Bitcoin Price at Risk of Dropping to $86K as On-Chain Activity and Demand Weaken: CryptoQuant

Bitcoin Faces Potential Drop to $86K as Market Weakens, But Bottom May Be Near

Bitcoin (BTC) recovered from a dip to $93,000, but downside risks remain, with analysts at CryptoQuant warning that weakening demand, declining network activity, and fading liquidity inflows could push BTC down to $86,000.

Demand for Bitcoin Declining After Late 2024 Surge

Bitcoin saw a surge in demand in late 2024, fueled by optimism surrounding Donald Trump’s election victory and expectations of regulatory easing. However, CryptoQuant data now shows a sharp reversal, with BTC demand dropping from a peak of 279,000 BTC on December 4 to just 70,000 BTC recently.

A key sign of weakening demand is the slowdown in spot Bitcoin ETF inflows. After seeing daily purchases of up to 18,000 BTC in November and December, these funds are now experiencing consistent outflows over the past two weeks.

In addition, CryptoQuant’s Inter-exchange Flow Pulse, which tracks BTC transfers between exchanges, indicates a decline in U.S. investor demand, as BTC flows to Coinbase have dropped below their 90-day moving average.

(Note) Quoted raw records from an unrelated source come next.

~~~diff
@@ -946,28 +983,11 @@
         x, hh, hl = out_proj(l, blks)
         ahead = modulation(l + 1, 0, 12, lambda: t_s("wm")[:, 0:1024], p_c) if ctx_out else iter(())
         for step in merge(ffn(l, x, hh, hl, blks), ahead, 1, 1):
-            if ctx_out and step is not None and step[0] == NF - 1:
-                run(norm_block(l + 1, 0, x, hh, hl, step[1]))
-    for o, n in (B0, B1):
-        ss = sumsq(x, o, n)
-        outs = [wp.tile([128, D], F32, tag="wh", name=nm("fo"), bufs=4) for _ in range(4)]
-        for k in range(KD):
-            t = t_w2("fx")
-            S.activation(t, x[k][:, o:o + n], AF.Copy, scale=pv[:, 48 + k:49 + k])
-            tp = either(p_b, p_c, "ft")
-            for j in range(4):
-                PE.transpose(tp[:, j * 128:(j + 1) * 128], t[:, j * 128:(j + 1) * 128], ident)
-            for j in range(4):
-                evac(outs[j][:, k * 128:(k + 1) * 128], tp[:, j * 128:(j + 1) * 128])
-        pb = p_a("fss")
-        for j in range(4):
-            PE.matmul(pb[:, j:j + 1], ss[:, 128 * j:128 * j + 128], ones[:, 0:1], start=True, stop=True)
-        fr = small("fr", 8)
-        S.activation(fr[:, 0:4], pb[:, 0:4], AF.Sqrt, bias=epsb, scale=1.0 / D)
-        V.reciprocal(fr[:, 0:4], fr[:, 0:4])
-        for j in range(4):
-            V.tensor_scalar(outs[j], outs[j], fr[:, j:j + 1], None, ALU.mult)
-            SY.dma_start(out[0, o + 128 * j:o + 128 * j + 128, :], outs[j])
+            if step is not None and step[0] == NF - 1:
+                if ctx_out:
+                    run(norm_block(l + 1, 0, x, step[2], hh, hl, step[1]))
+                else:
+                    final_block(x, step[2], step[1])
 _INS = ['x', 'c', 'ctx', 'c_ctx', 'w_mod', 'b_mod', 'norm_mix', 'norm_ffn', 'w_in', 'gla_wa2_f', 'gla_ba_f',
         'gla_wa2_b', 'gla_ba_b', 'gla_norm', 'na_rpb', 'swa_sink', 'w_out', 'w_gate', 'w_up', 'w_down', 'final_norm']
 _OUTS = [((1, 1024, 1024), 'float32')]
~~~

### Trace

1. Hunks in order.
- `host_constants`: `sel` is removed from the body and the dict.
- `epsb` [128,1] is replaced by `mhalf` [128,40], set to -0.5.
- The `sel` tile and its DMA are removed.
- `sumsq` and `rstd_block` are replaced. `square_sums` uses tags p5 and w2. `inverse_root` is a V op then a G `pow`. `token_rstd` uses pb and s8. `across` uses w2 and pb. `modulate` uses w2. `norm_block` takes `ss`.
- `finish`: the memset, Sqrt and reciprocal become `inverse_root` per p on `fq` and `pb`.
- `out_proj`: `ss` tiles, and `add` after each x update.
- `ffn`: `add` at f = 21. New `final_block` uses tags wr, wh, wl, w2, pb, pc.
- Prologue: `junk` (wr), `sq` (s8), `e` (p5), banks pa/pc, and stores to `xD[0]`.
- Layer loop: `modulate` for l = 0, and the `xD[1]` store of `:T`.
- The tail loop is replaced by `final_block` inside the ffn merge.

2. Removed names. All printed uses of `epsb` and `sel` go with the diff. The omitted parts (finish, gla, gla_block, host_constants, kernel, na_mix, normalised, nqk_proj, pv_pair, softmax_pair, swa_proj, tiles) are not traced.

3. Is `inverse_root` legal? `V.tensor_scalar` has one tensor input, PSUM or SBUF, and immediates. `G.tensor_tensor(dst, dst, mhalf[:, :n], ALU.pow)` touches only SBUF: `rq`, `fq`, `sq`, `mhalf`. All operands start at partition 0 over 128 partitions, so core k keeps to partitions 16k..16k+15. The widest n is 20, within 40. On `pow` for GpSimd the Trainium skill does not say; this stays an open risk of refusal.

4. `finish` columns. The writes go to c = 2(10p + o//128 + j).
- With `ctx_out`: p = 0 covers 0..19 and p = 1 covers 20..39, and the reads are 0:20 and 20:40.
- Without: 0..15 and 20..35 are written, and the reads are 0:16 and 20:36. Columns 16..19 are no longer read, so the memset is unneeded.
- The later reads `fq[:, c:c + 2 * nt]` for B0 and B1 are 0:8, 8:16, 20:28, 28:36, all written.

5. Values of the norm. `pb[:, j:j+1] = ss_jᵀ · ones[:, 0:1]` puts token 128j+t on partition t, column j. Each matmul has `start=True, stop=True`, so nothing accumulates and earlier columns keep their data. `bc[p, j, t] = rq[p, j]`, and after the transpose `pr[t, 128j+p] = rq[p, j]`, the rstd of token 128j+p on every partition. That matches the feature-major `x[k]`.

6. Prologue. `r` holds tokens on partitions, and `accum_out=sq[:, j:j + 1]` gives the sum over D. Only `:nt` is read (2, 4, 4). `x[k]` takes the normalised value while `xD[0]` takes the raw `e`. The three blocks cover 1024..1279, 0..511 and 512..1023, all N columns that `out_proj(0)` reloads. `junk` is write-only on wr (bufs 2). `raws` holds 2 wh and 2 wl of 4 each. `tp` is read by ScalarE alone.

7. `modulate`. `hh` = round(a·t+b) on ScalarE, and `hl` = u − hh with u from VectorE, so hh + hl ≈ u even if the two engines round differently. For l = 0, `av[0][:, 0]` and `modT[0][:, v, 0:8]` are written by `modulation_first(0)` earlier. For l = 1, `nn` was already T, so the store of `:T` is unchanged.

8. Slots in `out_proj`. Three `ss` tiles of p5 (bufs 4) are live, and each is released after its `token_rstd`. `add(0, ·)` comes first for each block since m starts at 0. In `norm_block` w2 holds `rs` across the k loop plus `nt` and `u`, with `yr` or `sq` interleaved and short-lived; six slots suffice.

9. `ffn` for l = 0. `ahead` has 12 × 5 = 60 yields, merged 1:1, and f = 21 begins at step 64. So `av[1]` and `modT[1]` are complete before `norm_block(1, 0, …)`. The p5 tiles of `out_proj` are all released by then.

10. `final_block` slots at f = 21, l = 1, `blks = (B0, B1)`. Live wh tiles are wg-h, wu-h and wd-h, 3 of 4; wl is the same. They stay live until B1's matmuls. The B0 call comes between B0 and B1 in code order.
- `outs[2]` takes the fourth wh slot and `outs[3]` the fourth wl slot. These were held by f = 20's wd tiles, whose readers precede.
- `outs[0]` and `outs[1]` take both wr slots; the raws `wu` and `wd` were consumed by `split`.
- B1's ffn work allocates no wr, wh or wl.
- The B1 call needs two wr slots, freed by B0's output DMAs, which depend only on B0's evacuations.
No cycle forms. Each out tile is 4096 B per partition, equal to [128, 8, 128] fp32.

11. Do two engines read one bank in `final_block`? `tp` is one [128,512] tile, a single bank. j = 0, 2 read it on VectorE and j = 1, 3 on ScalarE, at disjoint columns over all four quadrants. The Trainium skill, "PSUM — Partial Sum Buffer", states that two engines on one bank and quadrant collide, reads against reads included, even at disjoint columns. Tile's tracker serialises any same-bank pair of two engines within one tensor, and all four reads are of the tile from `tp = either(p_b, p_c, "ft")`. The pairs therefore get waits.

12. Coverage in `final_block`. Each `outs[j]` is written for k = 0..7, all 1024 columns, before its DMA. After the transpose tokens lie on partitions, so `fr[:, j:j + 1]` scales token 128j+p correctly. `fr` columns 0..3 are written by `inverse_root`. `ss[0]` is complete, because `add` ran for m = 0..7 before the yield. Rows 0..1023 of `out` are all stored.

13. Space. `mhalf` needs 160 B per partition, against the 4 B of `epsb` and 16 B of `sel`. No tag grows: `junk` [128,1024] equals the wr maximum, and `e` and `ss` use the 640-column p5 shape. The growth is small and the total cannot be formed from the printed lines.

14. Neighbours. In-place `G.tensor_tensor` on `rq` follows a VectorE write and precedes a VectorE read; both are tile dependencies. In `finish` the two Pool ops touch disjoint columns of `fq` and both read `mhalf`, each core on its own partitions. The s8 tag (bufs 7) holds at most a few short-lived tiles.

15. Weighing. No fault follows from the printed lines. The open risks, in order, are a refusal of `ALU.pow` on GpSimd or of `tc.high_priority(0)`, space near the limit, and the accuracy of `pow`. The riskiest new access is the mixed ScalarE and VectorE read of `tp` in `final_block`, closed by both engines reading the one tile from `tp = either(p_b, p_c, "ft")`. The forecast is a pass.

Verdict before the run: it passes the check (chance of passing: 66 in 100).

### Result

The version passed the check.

Stablecoin Growth and Network Activity Show Weakness

Stablecoins—often used as liquidity for crypto investments—have also lost momentum. While the total stablecoin market cap recently hit $200 billion, its growth rate has slowed significantly. The 60-day average expansion of USDT’s market cap has plunged over 90% since mid-December, falling from $20 billion to just $1.5 billion.

On-chain activity is another red flag. Bitcoin’s network activity has hit a one-year low, according to CryptoQuant’s Bitcoin Network Activity Index. The index is now down 17% from its November 2024 peak and has dropped below its 365-day moving average for the first time since China’s mining ban in 2021. This decline suggests lower investor engagement and reduced speculative trading.

Bitcoin Nearing a Bottom?

After reaching an all-time high of $109,000 in January, Bitcoin has struggled to stay above $90,000. Broader crypto market sentiment has been affected by highly speculative memecoin launches, such as TRUMP and LIBRA, which have absorbed significant capital.

Well-known trader Bob Loukas believes Bitcoin’s correction may be nearing its final phase.

“The key question now is whether BTC can hold the $90,000 support level,” Loukas wrote in an X post. “But either way, the market is resetting sentiment, which is a necessary process.”

While Bitcoin could dip below $90,000, analysts suggest that a bottom may form soon, potentially setting the stage for the next major move.